Do me a favour and let me know what the clankers say / if it suits your purposes. And if you decide to build it and become rich, give me a shout-out LOL

[–] cecilkorik@piefed.ca 0 points 1 month ago

"Compete with"? Depends on your definition of competition. You can accomplish similar results with smaller, local models but you cannot do it as lackadaisically as with Claude by just throwing a sentence at it and letting it go to town for 15 minutes.

Doing things like this locally will take more time and effort in countless different ways. You need to structure the prompts and the environment much more carefully. You need to wait much longer for much smaller portions of work. You need to retry again when it gets it wrong, which will happen, either relying on better luck or adjusting your plan, your prompts or your context to better guide it to what you're actually looking for.

If you're used to Claude, working the same way with both and comparing them directly side by side, then no. Open models are not directly competitive like that. They can compete with it, if you're willing to be much more involved in the process.

If Claude is like a junior developer with access to an entire library of programming books, open models are like a 14-year-old in their first programming class with access to an entire library of programming books that they don't know how to utilize effectively.
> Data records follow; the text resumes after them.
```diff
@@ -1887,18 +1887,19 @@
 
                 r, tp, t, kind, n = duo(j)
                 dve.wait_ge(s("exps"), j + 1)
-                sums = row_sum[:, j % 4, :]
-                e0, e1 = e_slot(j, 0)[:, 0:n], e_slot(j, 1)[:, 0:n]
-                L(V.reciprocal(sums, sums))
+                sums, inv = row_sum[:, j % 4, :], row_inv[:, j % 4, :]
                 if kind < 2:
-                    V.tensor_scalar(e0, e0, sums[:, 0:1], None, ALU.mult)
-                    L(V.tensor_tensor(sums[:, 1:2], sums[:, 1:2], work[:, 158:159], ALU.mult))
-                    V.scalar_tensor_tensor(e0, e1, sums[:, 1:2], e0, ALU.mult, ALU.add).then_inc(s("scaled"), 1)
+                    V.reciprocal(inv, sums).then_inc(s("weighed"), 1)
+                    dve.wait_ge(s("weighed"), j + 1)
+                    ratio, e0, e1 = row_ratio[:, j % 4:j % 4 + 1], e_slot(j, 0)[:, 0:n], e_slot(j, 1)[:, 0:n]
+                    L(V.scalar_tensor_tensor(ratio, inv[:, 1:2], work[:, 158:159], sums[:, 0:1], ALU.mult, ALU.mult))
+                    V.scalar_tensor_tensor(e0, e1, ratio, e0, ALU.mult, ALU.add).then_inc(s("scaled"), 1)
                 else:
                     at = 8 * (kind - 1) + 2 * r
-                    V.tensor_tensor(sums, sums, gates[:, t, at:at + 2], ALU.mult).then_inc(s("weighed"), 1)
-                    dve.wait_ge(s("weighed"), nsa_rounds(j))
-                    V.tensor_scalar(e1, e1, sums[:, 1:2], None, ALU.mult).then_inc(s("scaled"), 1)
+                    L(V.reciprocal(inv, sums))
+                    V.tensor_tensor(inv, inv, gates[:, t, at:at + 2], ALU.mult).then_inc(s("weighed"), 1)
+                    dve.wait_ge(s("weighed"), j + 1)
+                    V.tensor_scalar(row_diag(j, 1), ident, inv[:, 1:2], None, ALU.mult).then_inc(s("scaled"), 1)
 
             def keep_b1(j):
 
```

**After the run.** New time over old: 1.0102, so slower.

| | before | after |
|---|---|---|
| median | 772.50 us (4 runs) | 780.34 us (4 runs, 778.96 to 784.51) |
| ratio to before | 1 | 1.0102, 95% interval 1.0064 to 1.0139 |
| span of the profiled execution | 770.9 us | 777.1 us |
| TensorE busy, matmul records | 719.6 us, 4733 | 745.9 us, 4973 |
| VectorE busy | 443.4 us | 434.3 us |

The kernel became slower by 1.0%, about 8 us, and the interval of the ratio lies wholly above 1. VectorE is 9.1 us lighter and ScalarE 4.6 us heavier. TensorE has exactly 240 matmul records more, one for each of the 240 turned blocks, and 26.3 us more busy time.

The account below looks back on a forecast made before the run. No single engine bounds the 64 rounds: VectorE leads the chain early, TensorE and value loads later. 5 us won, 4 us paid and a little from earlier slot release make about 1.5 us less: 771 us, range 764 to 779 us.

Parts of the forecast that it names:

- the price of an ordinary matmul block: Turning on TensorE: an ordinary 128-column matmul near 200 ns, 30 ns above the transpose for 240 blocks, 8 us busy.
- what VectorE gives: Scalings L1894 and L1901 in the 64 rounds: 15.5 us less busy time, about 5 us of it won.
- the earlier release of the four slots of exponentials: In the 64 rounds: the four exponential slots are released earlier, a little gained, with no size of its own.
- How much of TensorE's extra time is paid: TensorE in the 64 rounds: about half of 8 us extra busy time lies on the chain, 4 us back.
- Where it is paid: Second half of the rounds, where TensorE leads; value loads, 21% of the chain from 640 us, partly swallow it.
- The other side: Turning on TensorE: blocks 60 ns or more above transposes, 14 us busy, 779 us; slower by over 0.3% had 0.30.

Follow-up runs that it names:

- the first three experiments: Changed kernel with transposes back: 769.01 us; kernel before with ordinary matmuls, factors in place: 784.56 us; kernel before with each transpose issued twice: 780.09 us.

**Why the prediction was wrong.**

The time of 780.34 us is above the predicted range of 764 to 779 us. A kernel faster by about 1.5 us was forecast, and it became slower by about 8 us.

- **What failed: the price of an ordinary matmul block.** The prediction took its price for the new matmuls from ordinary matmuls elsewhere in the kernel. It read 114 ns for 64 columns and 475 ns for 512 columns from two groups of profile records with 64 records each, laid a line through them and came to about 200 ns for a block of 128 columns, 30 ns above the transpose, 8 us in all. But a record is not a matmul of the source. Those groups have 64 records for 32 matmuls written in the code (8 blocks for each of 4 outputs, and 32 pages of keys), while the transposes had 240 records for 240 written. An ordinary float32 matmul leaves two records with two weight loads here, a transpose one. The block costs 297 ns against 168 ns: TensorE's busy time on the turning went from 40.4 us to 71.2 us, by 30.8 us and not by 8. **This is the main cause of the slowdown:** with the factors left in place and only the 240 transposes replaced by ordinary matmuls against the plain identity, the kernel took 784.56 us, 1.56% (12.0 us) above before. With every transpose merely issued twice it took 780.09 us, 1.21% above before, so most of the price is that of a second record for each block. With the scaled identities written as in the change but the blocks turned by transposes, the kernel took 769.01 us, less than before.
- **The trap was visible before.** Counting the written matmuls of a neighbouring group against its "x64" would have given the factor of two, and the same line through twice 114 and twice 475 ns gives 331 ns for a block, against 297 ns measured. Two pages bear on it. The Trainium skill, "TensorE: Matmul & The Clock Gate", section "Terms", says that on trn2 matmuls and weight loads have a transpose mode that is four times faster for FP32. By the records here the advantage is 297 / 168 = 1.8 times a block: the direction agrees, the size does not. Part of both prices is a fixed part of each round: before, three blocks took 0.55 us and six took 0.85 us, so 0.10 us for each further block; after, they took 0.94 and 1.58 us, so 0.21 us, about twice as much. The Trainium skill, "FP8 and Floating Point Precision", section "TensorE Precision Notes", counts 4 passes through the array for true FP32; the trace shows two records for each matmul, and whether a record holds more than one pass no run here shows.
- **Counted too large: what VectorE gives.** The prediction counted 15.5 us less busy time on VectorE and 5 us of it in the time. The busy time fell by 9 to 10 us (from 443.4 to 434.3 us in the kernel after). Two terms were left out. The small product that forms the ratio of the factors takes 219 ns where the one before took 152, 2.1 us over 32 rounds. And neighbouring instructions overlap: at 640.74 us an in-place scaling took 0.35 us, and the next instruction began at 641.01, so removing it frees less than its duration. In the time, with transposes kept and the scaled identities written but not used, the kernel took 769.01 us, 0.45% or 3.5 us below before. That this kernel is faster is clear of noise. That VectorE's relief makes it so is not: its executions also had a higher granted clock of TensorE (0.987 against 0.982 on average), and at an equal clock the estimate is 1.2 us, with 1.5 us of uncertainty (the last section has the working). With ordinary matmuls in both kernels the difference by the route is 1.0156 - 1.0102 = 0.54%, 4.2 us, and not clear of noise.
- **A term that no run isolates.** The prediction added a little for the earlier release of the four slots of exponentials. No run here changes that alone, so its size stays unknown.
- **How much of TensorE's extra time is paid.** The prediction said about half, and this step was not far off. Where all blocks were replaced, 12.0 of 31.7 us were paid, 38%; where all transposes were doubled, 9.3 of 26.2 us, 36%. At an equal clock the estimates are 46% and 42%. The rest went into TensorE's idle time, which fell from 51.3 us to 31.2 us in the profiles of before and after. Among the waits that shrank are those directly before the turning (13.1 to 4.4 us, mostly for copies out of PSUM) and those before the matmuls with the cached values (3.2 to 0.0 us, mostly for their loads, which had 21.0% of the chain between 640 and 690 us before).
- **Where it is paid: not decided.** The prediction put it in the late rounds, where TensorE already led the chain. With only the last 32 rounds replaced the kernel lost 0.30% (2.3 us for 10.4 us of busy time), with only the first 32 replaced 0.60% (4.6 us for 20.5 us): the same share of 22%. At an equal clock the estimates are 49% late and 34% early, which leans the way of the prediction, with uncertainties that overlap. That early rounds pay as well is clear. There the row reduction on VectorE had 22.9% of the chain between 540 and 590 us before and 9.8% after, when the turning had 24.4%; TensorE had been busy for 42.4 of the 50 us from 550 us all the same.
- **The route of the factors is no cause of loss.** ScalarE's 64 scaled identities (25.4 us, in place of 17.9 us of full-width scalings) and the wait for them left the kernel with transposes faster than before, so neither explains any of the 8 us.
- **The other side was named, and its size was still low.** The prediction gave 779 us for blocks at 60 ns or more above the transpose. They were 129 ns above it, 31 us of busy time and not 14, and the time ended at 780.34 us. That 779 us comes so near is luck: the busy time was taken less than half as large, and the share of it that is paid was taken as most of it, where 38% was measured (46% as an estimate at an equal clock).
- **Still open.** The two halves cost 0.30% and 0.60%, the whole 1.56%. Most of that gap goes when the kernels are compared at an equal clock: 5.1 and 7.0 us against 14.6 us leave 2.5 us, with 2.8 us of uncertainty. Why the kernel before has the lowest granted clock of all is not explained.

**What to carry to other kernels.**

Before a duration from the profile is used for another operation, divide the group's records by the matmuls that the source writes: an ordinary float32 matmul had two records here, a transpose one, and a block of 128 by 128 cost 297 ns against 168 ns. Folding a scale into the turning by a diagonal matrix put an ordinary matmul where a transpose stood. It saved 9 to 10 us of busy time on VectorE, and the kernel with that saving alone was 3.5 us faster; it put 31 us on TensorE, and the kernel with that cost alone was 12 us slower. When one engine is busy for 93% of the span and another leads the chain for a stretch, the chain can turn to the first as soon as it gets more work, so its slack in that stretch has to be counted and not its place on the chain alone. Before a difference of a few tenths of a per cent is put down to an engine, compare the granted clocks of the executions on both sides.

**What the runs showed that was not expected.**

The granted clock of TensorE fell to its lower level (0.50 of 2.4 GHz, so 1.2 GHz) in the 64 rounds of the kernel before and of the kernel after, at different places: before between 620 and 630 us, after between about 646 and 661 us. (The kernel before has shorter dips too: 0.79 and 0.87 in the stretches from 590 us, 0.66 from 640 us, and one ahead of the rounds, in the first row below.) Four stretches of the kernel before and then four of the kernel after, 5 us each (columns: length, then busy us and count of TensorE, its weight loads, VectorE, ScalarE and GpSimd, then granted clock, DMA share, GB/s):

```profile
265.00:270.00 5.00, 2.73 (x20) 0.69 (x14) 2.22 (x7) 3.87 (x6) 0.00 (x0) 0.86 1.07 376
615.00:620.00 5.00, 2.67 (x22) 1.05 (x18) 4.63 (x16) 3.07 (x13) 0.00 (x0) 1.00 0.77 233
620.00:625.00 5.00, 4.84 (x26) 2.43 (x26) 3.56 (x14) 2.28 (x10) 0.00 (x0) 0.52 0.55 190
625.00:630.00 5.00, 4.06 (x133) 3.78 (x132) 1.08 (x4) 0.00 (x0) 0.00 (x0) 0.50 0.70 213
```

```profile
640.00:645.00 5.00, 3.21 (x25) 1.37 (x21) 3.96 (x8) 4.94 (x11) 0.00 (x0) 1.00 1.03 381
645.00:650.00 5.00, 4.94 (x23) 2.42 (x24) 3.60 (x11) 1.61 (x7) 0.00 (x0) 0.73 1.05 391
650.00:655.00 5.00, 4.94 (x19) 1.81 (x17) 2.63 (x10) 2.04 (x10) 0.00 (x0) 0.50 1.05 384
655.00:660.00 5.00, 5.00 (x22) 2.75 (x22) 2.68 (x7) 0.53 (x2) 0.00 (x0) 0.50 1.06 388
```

They require a lot more guidance.

You may wonder "what's the point if I have to do so much work anyway, maybe I should just do it myself" and indeed, this is the crux of the problem. It's even more obvious with smaller, open models than it is with the commercial AI models. This is not a new problem, it has been a problem even when training new employees. The difference is, real junior developers actually learn and grow based on my efforts to guide them and they eventually become senior developers. I'm not convinced that Claude or any open model ever actually will, despite how much effort goes into "training" them.

[–] troed@fedia.io 0 points 1 month ago

I run a quant of Qwen 35B A3B (Qwen3.6-35B-A3B-GGUF:UD_Q4_K_XL) at the moment, using Opencode and llama.cpp. I'm getting useful work out of it - but it's of course not Claude. My hardware is a 5060Ti with 16GB VRAM and then ~20GB or so of system mem is getting used as well.

It's important to put boundaries on less capable models though, so I have two plugins in Opencode as well that really makes a big difference to the results: @tarquinen/opencode-dcp@latest and superpowers@git+https://github.com/obra/superpowers.git.

I want to work in small steps with good control over what the models do so it's not very similar to what you describe with just having them run away for half an hour and do everything.